Le bras Nord du transept de l’église abbatiale apparaît séparé de la nef sur la représentation architecturale de l’abbaye du Monasticon Gallicanum* (planche de 1687). L’ancien transept, surmonté d’une loggia, est mentionné sur cette gravure en tant que Bibliotheca (bibliothèque).
* Le Monasticon Gallicanum est un projet éditorial de la congrégation de Saint-Maur à la fin du XVIIᵉ siècle destiné à présenter l’histoire des monastères médiévaux agrégés à cette congrégation, avec une notice et une vue cavalière pour chaque établissement.

La tour préromane est le dernier témoin architectural de l’époque carolingienne, percée d’une porte à arc outre cintré typique de l’architecture préromane et wisigothique (VIIIᵉ siècle).

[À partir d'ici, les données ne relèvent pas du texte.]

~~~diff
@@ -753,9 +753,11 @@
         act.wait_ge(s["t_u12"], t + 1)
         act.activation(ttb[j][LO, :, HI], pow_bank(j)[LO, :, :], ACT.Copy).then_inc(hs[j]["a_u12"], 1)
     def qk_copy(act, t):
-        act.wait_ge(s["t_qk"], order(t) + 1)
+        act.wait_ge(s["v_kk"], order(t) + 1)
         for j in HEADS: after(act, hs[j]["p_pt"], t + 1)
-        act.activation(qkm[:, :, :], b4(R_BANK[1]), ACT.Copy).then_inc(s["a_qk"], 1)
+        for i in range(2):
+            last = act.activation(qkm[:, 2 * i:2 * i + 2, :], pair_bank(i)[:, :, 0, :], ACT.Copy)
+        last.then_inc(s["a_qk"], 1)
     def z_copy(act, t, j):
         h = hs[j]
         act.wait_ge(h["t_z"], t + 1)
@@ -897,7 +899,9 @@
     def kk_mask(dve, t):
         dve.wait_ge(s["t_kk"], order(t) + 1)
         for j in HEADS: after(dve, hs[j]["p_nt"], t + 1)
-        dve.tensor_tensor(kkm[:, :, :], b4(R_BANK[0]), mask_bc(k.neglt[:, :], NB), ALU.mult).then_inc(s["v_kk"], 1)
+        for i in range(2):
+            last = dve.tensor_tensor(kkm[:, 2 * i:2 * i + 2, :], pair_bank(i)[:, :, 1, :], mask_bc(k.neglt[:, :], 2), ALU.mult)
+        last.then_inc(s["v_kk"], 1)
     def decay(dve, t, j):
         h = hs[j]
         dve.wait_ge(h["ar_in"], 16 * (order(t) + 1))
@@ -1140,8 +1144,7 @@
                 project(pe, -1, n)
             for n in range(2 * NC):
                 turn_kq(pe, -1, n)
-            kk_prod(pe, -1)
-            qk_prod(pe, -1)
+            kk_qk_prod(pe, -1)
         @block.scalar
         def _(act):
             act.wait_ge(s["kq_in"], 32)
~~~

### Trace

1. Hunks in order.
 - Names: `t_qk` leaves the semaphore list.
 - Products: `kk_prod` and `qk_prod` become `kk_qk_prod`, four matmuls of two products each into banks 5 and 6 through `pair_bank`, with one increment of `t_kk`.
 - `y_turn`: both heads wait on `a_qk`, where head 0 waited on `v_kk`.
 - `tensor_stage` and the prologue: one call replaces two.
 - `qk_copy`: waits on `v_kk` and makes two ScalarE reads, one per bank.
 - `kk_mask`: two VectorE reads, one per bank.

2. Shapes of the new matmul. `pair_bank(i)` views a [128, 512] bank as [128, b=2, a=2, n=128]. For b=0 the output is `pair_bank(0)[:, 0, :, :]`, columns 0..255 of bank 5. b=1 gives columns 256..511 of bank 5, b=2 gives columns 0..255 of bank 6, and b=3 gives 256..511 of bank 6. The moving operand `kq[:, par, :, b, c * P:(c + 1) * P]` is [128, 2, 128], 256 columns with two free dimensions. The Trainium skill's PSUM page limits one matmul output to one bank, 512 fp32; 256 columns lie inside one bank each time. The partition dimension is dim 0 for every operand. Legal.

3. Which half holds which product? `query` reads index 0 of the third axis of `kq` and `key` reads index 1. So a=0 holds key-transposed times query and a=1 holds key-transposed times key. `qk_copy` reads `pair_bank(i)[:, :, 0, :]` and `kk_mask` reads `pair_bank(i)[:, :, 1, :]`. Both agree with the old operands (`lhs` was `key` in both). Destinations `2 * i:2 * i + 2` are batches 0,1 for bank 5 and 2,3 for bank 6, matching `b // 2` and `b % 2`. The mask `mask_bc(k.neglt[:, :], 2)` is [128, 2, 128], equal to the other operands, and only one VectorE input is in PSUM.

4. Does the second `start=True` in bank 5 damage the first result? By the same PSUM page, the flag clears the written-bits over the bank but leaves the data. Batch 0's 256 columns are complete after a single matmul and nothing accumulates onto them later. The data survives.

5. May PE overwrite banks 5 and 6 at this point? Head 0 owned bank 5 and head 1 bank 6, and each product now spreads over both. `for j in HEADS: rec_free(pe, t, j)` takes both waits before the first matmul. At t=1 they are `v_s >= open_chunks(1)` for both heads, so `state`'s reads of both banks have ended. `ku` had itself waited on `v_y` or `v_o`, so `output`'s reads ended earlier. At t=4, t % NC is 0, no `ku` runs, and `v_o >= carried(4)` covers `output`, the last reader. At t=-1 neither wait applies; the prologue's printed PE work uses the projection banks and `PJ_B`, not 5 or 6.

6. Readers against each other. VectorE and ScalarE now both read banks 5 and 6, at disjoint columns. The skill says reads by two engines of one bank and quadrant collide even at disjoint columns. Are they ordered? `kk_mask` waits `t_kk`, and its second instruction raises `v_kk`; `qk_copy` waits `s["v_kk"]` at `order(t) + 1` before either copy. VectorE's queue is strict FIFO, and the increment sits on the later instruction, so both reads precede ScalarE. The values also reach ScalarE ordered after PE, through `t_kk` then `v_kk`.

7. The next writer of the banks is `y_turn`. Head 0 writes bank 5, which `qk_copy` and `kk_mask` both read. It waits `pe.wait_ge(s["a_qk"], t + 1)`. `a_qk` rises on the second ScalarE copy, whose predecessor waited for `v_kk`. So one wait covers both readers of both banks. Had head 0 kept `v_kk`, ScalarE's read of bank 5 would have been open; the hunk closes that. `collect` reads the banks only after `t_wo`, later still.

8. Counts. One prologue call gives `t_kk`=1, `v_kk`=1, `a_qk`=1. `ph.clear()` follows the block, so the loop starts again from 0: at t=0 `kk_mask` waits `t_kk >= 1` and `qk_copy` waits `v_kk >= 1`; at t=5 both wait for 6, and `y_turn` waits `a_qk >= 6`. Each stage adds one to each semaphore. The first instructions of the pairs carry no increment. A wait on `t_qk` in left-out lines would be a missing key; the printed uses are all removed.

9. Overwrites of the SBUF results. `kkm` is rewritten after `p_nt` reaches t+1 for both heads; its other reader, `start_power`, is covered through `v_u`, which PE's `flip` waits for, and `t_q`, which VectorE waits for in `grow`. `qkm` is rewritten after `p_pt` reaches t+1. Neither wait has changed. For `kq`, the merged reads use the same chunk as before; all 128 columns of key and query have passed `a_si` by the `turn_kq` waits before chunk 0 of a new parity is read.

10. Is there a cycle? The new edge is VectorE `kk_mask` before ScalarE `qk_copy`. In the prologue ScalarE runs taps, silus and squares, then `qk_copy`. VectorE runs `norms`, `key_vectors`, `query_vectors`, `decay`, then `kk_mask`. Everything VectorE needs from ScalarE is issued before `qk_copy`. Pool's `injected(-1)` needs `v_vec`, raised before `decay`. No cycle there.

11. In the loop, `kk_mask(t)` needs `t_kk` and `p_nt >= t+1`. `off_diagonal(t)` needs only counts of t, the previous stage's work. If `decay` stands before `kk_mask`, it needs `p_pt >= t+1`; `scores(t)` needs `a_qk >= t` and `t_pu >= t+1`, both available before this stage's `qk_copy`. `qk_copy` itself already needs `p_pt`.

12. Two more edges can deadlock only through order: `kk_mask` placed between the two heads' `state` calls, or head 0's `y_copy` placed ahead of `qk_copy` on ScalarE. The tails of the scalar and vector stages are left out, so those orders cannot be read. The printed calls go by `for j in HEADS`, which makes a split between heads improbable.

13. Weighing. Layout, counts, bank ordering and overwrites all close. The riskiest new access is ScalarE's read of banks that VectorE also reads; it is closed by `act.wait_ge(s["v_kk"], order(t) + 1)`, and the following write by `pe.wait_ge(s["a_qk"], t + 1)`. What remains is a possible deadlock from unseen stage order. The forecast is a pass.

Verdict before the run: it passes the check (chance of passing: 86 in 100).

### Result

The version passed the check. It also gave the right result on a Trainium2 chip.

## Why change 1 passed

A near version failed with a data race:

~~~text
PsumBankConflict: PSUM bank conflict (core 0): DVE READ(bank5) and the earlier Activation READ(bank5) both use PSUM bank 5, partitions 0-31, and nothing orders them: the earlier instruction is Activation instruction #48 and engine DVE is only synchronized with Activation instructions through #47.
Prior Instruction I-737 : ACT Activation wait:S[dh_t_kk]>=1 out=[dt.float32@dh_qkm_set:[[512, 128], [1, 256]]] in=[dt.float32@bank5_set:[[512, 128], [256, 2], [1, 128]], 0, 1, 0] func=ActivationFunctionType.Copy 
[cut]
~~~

Cette tour est mentionnée sur la représentation du Monasticon Gallicanum comme l’horloge de l’abbaye.
Le dortoir a passé plusieurs décennies à la belle étoile, sous une toiture effondrée. Il offre aujourd’hui un magnifique espace, invitant au silence et au calme. La vie stricte dictée par la règle bénédictine a connu ici de nombreuses entorses. Au Moyen Âge, les moines dormaient dans cet espace commun, jusqu’à ce que des cloisons en bois soient installées de part et d’autre du couloir central pour aménager des appartements privatifs. Au XVIIᵉ siècle, un plancher en dalles reposant sur une voûte de pierre a séparé verticalement le grand bâtiment du monastère médiéval.

Réservée à l’usage personnel de l’abbé Auger, la chapelle haute est dédiée à saint Barthélemy. La qualité des décors atteste des goûts raffinés de l’abbé qui a su s’entourer des artistes les plus compétents de son époque. Joyau de l’art gothique, elle arbore des peintures murales centrées sur le Mystère du Christ et le Jugement dernier. Le sol de la chapelle est pavé de carreaux multicolores qui forment un tapis à la géométrie étudiée, d’une extraordinaire beauté.

Sa construction du vestibule est due aussi à Auger de Gogenx, dont on retrouve encore les armoiries dans le décor. Les murs sont couverts d’un décor particulièrement soigné, peint à main levée. Ocre, rouge, noir, ces trois couleurs jouent ici vivement les unes avec les autres. En y regardant de plus près, des motifs apparaissent. Ce sont des lignes, des ondoiements… Elles recouvrent la pièce. Cette découverte a conduit à un programme de restauration plus ambitieux que prévu, dépassant la seule conservation. L’ensemble est représentatif de la décoration des riches demeures seigneuriales du XIVᵉ siècle.